右足のけがなどで四股さえ踏めない時期もあった。

苦境にも、

「腐らず自分と向き合い、諦めなかった」という姿勢が、

7場所ぶりの賜杯につながった。

 4大関休場にも

「周りで何が起きても集中するだけだった」という東の横綱。

役者がそろわない場所を引き締めた。【飯山太郎】

 

 

 2場所ぶり43回目の優勝を狙った白鵬は鶴竜に敗れ

「精いっぱいぶつかり合いました」とさばさばした表情だった。

1差で追う立場だっただけに、

逆転優勝には本割と優勝決定戦での連勝が必要だったが、

かなわなかった。

全勝優勝した3月の春場所で右腕を負傷。

夏場所を全休して今場所に臨んでいた。

「6月まで違和感はあった。

不安な気持ちが強かったけど、

ここまで戦ったことは自分を褒めたいと思う」。

15日間、相撲を取り切れたことに、胸をなで下ろしていた。

 

 

 友風 (4大関休場もあって

巡ってきた13日目の鶴竜戦で勝利し、殊勲賞)

決していい相撲ではなかったが、

いろんな運が重なって挑戦できた。

恵まれていた。

 照強 (幕内3場所目で初の三賞となる敢闘賞)

すごくうれしい。

今場所は当たって押していける強みが出て、自信が持てた。

 ◇優勝者の略歴

 ◇幕内(14勝1敗)

 鶴竜(かくりゅう=本名・マンガラジャラブ・アナンダ)

東横綱、モンゴル・スフバートル出身、井筒部屋。

2001年九州場所初土俵。
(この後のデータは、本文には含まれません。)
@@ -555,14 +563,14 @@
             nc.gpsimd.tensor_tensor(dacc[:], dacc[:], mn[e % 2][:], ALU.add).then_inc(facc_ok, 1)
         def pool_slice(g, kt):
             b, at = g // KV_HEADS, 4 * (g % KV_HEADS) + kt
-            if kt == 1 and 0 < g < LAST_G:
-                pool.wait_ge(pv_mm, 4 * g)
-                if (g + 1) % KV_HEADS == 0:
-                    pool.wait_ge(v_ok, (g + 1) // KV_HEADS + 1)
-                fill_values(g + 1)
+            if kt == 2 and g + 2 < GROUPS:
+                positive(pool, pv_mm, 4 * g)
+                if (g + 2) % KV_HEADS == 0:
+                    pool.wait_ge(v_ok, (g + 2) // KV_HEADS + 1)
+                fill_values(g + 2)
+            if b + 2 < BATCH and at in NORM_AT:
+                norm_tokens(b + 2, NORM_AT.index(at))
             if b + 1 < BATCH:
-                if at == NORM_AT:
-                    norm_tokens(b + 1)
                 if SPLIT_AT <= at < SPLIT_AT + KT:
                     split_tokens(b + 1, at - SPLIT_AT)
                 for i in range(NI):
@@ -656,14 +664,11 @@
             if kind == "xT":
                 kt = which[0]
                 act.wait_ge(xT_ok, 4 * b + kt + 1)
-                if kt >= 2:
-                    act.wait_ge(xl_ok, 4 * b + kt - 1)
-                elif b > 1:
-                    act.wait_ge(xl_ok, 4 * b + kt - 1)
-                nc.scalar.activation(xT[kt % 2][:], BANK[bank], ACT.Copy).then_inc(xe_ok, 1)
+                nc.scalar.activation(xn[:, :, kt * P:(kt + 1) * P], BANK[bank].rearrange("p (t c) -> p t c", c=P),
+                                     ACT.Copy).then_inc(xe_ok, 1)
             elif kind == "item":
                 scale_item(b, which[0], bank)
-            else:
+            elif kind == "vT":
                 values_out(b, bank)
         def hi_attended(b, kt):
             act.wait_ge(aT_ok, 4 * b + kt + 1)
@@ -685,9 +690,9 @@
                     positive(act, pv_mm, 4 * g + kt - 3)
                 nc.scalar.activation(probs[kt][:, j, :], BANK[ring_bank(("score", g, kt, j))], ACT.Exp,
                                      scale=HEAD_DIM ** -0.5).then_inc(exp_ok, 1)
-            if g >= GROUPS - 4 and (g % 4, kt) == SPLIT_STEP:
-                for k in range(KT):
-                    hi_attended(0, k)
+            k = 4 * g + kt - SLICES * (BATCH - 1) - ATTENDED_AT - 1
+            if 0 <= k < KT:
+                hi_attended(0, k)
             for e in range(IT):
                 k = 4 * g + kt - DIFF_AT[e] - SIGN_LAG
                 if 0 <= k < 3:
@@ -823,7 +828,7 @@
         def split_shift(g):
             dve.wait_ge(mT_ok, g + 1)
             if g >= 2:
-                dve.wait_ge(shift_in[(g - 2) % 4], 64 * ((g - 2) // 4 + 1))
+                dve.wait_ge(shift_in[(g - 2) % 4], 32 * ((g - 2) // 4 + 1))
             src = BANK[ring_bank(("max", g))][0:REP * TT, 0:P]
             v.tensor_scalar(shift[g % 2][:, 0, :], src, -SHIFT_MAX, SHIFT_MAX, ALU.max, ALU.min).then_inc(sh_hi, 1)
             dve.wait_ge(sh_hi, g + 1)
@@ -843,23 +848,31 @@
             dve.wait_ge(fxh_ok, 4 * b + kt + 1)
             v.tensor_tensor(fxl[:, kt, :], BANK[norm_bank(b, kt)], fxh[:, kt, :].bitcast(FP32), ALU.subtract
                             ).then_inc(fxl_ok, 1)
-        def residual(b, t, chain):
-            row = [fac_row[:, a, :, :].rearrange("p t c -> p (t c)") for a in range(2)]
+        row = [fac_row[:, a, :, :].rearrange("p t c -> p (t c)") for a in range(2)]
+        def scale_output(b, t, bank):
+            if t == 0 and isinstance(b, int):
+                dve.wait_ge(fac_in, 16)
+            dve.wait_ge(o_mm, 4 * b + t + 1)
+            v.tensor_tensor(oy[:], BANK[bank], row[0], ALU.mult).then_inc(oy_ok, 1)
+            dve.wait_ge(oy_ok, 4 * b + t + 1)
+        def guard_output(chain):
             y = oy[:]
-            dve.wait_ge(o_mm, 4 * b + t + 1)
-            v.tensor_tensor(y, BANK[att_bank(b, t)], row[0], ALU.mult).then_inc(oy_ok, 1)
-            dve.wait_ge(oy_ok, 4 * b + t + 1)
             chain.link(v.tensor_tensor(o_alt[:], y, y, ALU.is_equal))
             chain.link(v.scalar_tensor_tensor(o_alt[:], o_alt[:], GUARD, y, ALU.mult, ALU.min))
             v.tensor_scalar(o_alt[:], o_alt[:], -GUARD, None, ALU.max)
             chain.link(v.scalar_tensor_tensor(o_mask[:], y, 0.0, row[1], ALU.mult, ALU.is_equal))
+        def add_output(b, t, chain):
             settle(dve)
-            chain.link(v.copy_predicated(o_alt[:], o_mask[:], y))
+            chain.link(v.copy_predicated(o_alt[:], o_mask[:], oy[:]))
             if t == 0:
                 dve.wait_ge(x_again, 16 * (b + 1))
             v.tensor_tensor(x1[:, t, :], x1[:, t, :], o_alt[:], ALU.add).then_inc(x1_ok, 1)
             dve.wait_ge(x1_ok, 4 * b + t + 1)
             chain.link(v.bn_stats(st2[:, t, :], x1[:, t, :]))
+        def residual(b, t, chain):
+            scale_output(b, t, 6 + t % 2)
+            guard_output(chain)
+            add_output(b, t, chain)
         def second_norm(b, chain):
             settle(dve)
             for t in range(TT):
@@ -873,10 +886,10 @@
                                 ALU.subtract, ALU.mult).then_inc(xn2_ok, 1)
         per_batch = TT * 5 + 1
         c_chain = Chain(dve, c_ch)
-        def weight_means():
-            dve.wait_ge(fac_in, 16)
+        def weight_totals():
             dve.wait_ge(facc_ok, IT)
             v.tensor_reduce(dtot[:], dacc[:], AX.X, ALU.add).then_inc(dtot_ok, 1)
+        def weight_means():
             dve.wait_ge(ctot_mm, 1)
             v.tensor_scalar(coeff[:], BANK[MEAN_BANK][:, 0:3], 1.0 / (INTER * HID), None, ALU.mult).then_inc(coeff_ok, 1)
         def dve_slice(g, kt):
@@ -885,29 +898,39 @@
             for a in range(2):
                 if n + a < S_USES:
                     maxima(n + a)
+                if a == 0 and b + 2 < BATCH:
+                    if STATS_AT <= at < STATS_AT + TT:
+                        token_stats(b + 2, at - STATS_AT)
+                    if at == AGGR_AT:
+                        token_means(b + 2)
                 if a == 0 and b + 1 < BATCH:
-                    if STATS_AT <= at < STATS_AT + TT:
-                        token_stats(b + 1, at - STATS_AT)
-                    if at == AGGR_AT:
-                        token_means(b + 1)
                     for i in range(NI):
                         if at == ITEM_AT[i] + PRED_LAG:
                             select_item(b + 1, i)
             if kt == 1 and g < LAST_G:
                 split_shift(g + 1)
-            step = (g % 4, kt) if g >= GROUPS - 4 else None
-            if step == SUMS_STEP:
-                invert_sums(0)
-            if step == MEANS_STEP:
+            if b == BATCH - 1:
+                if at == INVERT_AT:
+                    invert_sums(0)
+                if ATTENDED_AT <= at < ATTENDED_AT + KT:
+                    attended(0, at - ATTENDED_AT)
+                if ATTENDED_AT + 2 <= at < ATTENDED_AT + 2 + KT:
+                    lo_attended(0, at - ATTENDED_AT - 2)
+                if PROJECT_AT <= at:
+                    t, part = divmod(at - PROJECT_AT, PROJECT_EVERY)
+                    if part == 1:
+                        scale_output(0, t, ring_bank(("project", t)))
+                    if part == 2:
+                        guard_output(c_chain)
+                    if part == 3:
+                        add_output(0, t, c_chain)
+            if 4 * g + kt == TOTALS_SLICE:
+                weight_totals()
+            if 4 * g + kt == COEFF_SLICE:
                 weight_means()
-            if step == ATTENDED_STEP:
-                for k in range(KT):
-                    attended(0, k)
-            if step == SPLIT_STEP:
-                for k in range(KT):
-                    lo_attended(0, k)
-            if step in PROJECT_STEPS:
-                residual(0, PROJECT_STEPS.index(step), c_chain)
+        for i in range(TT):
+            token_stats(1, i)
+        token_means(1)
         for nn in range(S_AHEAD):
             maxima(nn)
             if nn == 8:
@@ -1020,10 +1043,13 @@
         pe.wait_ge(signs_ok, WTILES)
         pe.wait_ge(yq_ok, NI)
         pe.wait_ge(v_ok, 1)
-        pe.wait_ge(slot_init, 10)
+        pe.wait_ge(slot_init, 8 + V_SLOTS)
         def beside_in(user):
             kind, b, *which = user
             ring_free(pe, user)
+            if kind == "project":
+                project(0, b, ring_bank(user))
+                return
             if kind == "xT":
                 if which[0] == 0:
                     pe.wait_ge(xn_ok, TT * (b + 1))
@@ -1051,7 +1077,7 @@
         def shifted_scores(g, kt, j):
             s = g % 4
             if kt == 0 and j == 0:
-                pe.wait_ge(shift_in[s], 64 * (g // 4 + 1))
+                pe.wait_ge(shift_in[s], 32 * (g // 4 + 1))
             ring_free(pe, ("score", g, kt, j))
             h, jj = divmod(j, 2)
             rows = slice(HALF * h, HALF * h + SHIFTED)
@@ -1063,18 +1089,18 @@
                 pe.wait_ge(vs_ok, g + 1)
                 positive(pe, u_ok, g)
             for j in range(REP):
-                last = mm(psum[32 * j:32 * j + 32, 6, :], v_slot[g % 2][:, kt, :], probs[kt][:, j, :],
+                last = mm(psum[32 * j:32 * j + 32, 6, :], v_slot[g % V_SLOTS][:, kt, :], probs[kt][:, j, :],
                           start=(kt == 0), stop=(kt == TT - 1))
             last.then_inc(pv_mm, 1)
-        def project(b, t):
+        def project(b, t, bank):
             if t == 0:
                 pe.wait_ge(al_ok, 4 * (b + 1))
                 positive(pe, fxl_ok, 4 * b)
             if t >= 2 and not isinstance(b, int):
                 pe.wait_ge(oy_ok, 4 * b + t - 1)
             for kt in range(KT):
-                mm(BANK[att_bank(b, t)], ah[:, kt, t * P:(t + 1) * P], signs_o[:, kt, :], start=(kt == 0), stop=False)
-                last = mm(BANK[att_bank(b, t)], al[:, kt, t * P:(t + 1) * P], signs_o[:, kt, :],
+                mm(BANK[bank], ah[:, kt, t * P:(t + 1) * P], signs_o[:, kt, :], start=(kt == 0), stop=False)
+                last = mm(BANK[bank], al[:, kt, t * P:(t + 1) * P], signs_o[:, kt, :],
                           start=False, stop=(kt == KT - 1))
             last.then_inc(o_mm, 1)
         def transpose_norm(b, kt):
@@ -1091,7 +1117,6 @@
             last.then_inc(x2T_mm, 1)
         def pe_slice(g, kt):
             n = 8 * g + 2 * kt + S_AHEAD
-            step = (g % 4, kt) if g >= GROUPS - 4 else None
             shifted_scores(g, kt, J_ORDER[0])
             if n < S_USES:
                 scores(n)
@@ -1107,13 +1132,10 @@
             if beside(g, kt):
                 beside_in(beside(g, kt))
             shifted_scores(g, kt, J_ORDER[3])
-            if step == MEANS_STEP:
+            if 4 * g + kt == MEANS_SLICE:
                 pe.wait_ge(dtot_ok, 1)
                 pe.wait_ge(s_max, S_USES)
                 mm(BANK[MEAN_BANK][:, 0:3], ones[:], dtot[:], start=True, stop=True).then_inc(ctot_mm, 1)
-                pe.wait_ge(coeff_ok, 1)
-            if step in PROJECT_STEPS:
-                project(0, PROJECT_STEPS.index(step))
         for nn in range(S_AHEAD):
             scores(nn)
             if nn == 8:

06年九州場所新入幕。

12年夏場所で新大関。14年夏場所で新横綱。

優勝6回。殊勲賞2回、技能賞7回。

得意は突き、押し、もろ差し、寄り、投げ。

186センチ、161キロ。33歳。

 ◇三段目(7戦全勝)

 寺沢(てらさわ=本名・寺沢樹)

西51枚目、新潟県佐渡市出身、高砂部屋。

石川・金沢工高―東洋大から18年春場所初土俵。

得意は突き、押し。182センチ、124キロ。24歳。

 ◇序ノ口(7戦全勝)

 元林(もとばやし=本名・元林健治)

東28枚目、東大阪市出身、鳴戸部屋。

近大から19年夏場所初土俵。得意は突き、押し。

178センチ、172キロ。23歳。